Vertical variation of TRMM Precipitation rate in the western Pacific area
Sento Nakai (1), Yukari N. Takayabu (2)
(1) Nagaoka Institute of Snow and Ice Studies, NIED
(2) Center for Climate System Research, University of Tokyo
TRMM/PR 2A25 data were utilized for the analysis of precipitation profile in the western Pacific area. Main purpose is to clarify the difference of precipitation structures between tropics, subtropics and midlatitude. Comparison between precipitation over ocean and that over land were also made. Our interest is in deep precipitation so that shallow precipitation was excluded from the analysis. We designed two-dimensional histograms of precipitation rate R and precipitation increase E(ŬR^(|Ŭz)) versus altitude z. E-z histogram in subtropics and midlatitude in warm period showed similar characteristics to that of tropics. In case of stratiform precipitation, absolute value of E was small at all levels except large positive E at levels of 4-5 km followed by small E at levels of 3-4 km.
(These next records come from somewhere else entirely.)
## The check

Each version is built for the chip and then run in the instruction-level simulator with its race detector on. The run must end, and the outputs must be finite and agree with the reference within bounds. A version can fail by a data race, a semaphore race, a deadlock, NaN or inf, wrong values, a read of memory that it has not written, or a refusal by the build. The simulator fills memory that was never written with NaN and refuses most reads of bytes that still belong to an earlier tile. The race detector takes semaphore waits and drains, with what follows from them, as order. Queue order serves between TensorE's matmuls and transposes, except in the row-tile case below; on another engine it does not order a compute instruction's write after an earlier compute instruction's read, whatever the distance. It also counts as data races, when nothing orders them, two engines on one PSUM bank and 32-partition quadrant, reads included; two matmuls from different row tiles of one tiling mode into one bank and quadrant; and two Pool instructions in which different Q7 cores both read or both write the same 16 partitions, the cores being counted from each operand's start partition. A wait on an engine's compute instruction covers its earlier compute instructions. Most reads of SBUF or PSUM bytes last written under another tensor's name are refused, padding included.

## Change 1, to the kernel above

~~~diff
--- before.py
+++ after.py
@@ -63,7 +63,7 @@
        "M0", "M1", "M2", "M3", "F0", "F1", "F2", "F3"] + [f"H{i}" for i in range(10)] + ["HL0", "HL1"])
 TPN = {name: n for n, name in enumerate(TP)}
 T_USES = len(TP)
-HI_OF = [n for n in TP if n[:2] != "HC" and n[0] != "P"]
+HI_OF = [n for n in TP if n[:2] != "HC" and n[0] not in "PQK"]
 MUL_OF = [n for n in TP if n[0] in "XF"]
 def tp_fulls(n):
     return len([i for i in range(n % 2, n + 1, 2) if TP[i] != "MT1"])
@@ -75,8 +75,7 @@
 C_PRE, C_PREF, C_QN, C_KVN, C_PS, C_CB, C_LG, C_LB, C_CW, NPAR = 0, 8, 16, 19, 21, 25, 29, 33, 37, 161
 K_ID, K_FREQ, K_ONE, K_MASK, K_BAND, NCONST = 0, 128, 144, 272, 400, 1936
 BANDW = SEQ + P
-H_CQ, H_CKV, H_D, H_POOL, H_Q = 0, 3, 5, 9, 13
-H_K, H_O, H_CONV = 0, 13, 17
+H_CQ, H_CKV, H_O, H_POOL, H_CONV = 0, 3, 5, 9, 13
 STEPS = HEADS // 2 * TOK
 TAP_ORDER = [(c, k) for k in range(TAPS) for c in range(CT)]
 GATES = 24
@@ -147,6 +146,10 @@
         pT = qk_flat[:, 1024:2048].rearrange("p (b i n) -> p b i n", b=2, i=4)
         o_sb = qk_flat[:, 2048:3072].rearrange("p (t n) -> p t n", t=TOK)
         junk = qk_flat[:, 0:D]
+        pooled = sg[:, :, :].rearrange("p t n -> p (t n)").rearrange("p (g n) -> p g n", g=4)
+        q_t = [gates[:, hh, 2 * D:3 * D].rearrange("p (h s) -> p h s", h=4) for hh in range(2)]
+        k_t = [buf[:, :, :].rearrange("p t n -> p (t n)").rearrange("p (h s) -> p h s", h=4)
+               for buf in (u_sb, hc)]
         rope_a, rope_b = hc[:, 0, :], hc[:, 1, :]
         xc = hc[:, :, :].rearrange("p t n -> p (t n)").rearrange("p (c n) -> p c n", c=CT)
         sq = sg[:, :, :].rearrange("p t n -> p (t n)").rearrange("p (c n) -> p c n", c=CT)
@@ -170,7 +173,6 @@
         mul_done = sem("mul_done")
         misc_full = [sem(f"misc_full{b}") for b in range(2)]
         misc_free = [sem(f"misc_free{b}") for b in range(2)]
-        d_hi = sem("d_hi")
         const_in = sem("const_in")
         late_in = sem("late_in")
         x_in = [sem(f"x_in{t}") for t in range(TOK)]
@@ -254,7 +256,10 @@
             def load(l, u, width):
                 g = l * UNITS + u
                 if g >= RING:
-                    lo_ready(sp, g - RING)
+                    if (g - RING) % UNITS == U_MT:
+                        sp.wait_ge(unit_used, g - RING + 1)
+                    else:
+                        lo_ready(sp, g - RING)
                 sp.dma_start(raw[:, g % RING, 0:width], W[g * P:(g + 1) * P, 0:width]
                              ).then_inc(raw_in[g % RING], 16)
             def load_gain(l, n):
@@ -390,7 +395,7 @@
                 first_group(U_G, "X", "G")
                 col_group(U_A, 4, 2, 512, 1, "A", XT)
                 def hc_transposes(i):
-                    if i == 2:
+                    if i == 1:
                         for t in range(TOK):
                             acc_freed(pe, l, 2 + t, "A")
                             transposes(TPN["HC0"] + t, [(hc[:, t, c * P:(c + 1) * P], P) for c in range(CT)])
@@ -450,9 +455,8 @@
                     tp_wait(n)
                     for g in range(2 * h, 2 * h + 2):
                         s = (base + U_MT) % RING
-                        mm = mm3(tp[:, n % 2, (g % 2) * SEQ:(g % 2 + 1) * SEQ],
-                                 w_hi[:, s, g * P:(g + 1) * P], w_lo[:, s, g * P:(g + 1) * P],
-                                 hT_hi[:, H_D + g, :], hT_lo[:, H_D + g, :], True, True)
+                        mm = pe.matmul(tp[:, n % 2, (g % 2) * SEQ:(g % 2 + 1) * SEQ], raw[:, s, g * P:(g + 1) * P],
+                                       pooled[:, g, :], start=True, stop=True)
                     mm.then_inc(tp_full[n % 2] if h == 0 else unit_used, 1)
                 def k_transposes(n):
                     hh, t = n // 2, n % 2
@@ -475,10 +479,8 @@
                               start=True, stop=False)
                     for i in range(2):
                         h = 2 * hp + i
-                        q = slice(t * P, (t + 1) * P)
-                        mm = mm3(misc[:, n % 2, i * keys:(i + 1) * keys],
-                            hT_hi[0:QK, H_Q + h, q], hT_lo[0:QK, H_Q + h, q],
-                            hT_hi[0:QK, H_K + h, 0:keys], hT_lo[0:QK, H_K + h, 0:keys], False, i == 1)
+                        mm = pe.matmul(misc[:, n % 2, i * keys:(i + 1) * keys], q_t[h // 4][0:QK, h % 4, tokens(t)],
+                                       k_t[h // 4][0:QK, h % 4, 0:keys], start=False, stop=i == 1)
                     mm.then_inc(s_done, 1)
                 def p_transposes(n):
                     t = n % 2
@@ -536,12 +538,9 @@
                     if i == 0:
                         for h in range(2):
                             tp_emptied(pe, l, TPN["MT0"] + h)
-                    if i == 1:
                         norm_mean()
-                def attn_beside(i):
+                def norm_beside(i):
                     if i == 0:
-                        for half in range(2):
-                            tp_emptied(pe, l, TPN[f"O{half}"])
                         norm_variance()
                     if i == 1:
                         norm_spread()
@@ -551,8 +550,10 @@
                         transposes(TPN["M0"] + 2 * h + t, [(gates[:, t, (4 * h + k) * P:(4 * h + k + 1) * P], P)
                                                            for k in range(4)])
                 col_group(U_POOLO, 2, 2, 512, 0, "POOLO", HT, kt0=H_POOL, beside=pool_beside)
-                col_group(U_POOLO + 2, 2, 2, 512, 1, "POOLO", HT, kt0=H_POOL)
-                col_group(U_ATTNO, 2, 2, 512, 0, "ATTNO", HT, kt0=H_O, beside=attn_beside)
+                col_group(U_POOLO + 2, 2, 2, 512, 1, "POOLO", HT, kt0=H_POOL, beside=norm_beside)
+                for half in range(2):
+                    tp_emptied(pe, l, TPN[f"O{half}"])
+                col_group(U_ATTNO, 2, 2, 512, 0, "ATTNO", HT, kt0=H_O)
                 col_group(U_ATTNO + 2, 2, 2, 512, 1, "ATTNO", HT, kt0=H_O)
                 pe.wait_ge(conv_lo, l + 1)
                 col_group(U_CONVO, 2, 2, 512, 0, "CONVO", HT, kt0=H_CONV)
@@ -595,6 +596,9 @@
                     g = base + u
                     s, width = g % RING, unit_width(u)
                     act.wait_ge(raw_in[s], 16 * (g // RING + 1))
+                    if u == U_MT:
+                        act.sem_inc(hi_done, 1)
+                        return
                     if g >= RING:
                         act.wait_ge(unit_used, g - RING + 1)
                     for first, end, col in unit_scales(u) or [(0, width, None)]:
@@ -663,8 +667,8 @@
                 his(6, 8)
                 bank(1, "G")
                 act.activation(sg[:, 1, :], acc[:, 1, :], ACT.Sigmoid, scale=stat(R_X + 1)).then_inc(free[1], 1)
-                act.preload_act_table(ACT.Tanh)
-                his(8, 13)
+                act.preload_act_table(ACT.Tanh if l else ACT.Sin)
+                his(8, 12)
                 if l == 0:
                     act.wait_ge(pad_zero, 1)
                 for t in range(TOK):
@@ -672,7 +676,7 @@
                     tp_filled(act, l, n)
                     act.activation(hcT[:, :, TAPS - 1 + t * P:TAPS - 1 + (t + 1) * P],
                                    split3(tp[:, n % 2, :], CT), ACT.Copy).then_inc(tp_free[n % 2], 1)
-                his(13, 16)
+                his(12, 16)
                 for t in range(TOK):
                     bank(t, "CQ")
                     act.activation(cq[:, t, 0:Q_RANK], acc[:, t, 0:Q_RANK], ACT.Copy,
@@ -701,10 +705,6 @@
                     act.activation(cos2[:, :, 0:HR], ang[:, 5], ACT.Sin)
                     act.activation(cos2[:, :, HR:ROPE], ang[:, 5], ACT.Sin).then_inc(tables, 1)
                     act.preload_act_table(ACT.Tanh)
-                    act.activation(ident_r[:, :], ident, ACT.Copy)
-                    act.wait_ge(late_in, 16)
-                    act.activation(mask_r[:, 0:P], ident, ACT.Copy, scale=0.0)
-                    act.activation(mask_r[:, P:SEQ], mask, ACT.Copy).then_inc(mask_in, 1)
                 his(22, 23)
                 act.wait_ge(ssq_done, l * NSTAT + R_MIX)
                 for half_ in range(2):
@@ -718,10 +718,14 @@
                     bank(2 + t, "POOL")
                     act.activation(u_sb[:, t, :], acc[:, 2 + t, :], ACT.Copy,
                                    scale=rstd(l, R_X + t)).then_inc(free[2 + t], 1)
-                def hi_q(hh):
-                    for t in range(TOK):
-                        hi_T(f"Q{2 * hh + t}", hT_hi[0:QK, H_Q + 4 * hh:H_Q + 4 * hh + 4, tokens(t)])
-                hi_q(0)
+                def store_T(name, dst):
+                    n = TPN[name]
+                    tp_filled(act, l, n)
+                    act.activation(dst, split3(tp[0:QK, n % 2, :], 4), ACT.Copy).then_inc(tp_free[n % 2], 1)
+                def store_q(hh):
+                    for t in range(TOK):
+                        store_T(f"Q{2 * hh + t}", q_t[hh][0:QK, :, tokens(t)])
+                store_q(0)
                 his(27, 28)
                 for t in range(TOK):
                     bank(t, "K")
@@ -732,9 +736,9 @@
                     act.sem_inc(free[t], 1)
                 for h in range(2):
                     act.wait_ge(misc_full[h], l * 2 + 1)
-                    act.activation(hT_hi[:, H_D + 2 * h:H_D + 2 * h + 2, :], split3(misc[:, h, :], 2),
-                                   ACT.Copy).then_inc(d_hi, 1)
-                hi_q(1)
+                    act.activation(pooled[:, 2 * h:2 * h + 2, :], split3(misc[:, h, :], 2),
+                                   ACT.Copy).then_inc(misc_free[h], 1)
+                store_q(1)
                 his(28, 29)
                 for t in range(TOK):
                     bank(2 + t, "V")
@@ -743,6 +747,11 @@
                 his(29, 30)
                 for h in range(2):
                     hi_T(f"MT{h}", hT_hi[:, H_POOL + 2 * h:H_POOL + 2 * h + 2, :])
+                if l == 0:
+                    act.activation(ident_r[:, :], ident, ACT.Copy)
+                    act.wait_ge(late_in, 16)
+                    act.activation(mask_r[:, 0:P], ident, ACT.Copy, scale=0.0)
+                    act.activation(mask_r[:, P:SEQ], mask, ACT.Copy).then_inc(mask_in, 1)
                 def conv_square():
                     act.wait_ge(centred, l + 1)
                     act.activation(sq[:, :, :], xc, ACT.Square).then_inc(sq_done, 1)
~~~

These deviations of E from zero may be caused by melting of ice-phase precipitation particles. Positive E dominated at levels of 5-6 km in convective precipitation. These levels were higher than positive-E dominant levels of stratiform precipitation, and the growth of precipitation particles by collection was suggested. Convective precipitation was characterized by large deviation of E from zero below 7 km. Especially below 4 km, negative E appeared to the same extent as, and occasionally more frequently than positive E. Depletion of rain by evaporation was quite usual. It was revealed by R-z histogram that the depletion was mainly occurred in weak rain areas. E-z histograms of subtropics and midlatitude in cold period showed the similar characteristics to upper part of the corresponding histograms of the tropics as if the negative temperature difference biased the altitude. Stratiform precipitation over land showed similar characteristics to the corresponding stratifom precipitation over ocean. Convective precipitation over land showed positive E deviation larger than the precipitation over ocean. Negative deviation of convective precipitation over land was largest at a level of 3 km. Mean E distribution in R-z plane showed that the maximum negative E-deviation was composed of enhancement of strong precipitation below 8 km, and of depletion of medium precipitation below 3 km. E deviation of stratiform precipitation was small, however, it tended to be positive above freezing level and negative below.